▲光复会的陶焕卿,曾在日本学催眠术,某岁,困居上海,以教催眠术糊口。
▲徐森玉曩为各大图书馆购书,凡数十万金,经手支出,不取回佣,书贾无不称颂。
▲欧洲图书馆学传至我国,由大兴袁同礼开始。
▲辜鸿铭授课,辄携一大茶壶上讲坛,且饮且讲。
▲溥仪的日文教师刘骧业,字午原,为早期赴日留学生。晚年潦倒,在沪为人看管自行车,不久贫病交迫而死。

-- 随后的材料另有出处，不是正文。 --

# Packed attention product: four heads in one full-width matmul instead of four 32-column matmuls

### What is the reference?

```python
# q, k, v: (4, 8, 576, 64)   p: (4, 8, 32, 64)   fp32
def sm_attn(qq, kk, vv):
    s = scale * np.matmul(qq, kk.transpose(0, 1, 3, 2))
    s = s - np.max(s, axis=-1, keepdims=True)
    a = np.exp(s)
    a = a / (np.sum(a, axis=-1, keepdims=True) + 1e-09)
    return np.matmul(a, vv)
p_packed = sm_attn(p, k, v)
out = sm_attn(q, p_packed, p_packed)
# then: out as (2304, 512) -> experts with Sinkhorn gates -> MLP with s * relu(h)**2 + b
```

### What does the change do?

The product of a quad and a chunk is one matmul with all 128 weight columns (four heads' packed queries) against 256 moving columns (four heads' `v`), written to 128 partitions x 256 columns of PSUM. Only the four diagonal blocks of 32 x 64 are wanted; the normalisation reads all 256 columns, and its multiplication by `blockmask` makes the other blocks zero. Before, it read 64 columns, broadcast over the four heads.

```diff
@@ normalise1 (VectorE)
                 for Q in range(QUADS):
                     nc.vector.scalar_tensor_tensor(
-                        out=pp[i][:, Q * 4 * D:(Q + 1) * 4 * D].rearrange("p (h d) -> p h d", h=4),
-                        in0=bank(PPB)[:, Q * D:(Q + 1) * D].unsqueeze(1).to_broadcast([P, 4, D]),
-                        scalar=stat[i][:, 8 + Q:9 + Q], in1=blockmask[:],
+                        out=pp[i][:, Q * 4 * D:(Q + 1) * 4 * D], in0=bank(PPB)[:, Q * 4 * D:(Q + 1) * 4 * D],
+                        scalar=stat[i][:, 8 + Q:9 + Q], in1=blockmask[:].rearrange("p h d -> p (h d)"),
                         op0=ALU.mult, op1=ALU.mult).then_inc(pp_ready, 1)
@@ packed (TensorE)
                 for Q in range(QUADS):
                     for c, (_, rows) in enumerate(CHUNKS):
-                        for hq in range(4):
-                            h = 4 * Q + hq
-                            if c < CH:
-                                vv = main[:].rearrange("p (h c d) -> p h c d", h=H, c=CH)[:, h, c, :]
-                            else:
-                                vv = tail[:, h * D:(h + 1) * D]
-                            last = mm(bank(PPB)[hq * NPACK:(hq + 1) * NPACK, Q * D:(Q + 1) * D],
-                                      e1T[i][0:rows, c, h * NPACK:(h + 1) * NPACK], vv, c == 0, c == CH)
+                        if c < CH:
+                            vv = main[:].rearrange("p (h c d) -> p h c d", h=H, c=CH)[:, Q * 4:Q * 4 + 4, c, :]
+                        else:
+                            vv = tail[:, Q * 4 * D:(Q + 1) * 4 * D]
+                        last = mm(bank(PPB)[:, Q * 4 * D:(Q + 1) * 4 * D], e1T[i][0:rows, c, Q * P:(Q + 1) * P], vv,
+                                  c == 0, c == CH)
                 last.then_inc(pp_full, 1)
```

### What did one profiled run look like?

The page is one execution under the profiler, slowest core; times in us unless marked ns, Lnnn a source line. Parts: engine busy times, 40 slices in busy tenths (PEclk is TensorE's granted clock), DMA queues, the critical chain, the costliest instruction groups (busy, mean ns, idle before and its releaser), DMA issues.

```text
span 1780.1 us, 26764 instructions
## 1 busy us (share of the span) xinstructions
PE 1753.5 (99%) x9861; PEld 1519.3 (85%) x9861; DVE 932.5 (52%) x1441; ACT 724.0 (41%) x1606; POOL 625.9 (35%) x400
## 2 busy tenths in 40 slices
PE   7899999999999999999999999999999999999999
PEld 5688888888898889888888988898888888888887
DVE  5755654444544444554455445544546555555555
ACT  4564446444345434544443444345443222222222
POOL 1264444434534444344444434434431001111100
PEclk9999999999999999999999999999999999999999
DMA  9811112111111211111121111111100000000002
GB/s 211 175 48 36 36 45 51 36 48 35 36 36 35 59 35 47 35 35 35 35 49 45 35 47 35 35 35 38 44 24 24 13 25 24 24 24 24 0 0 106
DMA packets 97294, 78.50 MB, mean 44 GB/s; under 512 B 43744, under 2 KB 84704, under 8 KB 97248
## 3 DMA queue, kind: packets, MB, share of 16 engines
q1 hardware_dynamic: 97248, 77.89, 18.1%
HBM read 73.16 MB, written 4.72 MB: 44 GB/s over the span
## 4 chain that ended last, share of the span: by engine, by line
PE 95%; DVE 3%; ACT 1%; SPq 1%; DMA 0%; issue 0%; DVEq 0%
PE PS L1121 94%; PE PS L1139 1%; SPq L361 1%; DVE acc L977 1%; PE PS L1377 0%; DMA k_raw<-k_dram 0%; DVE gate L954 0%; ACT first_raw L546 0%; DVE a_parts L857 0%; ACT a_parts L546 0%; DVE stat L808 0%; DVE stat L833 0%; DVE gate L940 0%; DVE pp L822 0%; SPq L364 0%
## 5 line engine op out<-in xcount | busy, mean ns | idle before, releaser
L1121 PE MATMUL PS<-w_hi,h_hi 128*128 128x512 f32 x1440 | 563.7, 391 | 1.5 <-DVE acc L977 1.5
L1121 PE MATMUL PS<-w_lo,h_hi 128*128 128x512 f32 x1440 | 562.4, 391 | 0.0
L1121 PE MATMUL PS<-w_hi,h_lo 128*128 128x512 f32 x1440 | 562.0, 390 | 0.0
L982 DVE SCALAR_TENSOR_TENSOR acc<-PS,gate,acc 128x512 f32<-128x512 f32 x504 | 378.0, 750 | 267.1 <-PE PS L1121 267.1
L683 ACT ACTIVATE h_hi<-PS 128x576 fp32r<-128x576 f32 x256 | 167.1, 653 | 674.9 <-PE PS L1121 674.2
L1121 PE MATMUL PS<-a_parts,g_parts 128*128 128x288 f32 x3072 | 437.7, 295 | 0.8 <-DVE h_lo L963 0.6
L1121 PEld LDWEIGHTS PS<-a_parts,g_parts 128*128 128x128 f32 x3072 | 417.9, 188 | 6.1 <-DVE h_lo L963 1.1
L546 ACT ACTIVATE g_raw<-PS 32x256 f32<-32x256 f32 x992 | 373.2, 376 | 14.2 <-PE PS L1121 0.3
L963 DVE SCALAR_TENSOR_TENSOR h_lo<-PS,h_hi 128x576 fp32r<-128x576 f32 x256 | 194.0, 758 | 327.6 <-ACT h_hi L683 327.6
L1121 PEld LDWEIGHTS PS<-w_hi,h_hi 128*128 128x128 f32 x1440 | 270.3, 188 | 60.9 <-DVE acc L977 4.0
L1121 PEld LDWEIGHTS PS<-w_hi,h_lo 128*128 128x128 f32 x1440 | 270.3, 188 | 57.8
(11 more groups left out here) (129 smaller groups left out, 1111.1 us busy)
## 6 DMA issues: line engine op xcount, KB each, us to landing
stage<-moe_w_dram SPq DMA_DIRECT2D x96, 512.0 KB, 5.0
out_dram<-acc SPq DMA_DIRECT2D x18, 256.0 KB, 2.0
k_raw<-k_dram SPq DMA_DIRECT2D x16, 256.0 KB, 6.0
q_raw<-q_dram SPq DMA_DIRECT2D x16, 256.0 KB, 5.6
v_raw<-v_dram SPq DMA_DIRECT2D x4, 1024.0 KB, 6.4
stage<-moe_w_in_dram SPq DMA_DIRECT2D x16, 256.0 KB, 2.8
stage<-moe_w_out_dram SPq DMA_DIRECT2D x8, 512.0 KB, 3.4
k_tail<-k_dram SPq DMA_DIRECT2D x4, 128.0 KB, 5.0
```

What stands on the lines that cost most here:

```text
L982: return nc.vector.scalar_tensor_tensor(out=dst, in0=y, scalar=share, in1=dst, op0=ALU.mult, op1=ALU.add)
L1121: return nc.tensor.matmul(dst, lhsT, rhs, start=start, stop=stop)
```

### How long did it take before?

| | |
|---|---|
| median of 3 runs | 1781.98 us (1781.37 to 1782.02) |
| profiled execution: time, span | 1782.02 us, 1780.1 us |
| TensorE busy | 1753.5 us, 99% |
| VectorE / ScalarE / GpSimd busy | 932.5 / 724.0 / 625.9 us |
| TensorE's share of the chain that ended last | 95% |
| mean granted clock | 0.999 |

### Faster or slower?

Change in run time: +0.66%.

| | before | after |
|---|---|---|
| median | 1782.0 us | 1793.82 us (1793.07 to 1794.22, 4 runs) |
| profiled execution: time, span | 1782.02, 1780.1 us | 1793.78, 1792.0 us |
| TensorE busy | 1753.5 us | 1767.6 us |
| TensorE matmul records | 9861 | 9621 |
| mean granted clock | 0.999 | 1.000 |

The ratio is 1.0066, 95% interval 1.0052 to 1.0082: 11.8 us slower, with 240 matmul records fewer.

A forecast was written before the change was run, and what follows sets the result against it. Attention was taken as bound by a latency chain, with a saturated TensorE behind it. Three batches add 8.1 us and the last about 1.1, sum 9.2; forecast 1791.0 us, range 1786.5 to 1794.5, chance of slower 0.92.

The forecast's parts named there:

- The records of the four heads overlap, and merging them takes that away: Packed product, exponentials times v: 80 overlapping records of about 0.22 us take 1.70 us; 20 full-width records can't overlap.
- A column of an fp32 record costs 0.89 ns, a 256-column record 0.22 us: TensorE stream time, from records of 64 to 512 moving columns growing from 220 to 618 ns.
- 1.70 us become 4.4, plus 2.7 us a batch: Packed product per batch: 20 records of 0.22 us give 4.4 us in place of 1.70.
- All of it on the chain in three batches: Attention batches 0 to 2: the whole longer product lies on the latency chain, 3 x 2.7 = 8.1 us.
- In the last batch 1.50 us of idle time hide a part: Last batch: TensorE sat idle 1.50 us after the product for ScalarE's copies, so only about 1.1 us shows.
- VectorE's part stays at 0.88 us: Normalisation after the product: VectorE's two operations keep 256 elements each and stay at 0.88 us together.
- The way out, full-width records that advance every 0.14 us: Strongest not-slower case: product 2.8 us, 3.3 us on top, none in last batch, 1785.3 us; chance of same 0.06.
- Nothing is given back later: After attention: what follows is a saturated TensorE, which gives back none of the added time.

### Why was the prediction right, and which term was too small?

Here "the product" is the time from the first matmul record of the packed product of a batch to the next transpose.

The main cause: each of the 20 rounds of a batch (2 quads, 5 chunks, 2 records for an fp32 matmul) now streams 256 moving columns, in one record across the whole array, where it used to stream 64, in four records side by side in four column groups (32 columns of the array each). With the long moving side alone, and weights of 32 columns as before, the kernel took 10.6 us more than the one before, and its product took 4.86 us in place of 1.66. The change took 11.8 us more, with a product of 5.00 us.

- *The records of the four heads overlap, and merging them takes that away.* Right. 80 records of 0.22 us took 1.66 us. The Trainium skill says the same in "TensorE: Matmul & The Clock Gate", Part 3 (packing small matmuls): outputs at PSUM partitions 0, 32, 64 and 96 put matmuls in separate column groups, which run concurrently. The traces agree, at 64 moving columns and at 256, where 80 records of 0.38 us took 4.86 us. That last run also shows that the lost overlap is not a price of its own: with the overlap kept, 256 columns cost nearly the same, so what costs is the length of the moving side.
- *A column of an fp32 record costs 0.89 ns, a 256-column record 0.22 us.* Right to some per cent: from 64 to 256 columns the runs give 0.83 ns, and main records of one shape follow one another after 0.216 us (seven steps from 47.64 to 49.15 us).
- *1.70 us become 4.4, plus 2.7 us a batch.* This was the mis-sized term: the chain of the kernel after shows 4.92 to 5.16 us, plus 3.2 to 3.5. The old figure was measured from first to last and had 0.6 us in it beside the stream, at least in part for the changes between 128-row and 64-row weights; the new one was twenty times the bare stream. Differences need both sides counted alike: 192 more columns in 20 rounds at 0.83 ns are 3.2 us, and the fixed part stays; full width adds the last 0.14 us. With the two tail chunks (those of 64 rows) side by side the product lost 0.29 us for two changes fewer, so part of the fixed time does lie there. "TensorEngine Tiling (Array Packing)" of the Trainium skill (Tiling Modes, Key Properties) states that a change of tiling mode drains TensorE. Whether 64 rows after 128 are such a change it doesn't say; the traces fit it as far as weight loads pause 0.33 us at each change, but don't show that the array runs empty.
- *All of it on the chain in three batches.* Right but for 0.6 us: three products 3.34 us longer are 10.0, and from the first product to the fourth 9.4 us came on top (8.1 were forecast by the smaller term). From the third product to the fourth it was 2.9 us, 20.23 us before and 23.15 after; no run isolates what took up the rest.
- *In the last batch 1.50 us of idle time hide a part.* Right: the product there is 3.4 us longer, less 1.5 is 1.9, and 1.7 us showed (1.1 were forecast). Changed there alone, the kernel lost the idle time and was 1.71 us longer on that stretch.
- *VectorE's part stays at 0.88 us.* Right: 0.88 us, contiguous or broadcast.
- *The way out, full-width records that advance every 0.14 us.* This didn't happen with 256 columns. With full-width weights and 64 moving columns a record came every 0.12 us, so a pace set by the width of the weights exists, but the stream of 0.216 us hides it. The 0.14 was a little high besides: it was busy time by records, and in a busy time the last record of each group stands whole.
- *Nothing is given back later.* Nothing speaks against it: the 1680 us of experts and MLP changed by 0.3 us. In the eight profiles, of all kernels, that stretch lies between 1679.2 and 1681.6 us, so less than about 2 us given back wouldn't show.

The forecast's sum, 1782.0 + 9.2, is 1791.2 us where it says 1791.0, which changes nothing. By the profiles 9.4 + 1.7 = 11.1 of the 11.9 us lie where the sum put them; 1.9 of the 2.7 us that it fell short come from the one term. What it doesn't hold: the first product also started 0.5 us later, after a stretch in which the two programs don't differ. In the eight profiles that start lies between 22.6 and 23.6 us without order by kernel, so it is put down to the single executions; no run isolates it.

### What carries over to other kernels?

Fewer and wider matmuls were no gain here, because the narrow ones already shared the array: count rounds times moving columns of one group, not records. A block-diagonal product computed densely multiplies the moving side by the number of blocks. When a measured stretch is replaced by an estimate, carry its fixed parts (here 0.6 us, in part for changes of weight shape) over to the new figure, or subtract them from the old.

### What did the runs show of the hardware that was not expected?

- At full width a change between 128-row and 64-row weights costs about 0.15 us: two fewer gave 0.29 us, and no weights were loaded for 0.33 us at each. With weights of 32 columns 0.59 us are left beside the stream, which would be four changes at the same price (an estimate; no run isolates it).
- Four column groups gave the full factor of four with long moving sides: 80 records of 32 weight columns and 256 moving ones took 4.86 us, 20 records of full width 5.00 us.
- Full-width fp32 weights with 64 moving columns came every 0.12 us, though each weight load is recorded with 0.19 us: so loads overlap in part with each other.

▲丁福保晚年记忆力大减,甚至与客晤谈,忽欲小溲,溲毕,已忘客人仍在室内,他却一人外出散步了。
▲郑苏戡的海藏楼,在沪西南阳路,地约三亩左右。门前有大柳树数株,楼高三层,环莳花木。楼前为广场,每植樱菊花时,主客常游赏其间。后于场南筑盟鸥榭,为置酒谈诗之处。场的西面又有一小亭,署名思鹤,弟子朱莲?蚰夤核?鹤赠给他,以苏戡北上而作罢。
▲江庸在北京上海两处,均当过律师,抗战前,张大千在京和徐燕荪涉讼,江为大千出庭而得胜讼。
▲陆澹安写《古剧备检》,包罗万象,二百万言,搜集资料,绝不仰求于人,亦不涉足图书馆,可见其收藏该类书籍之富。
▲郭沫若不喜鸟类中之杜鹃,谓杜鹃状既丑恶,性又残忍,却获得诗人咏叹,譬世上之欺世盗名者。
▲柳亚子与人通讯,有时数年不复,有时早复而夕再复。
▲章太炎寄寓上海敏体尼荫路(今西藏南路),厅堂不张书画,只挂大鳄鱼皮一张于壁间,客来见之,咸为诧异。
▲陈友琴谓读书一目十行,这是所谓才子吓唬人的,凡是求读书真正有所得的,还须十目一行才是。
▲林琴南善舞剑。
▲马君武曾与段祺瑞下棋,段赏识之,任命为司法部总长。
▲张大千画走兽,独不画虎,盖让其兄善子专美,不敢僭越也。
▲梅兰芳初编《嫦娥奔月》,即在银行家冯幼伟客厅上,合二巨桌为戏台,载歌载舞试演之。
▲齐白石谓作画不似则欺世,太似则媚俗。彼深喜吴昌硕于六十五六岁时之作品,认为前此失之滞稚,后此流于狂放。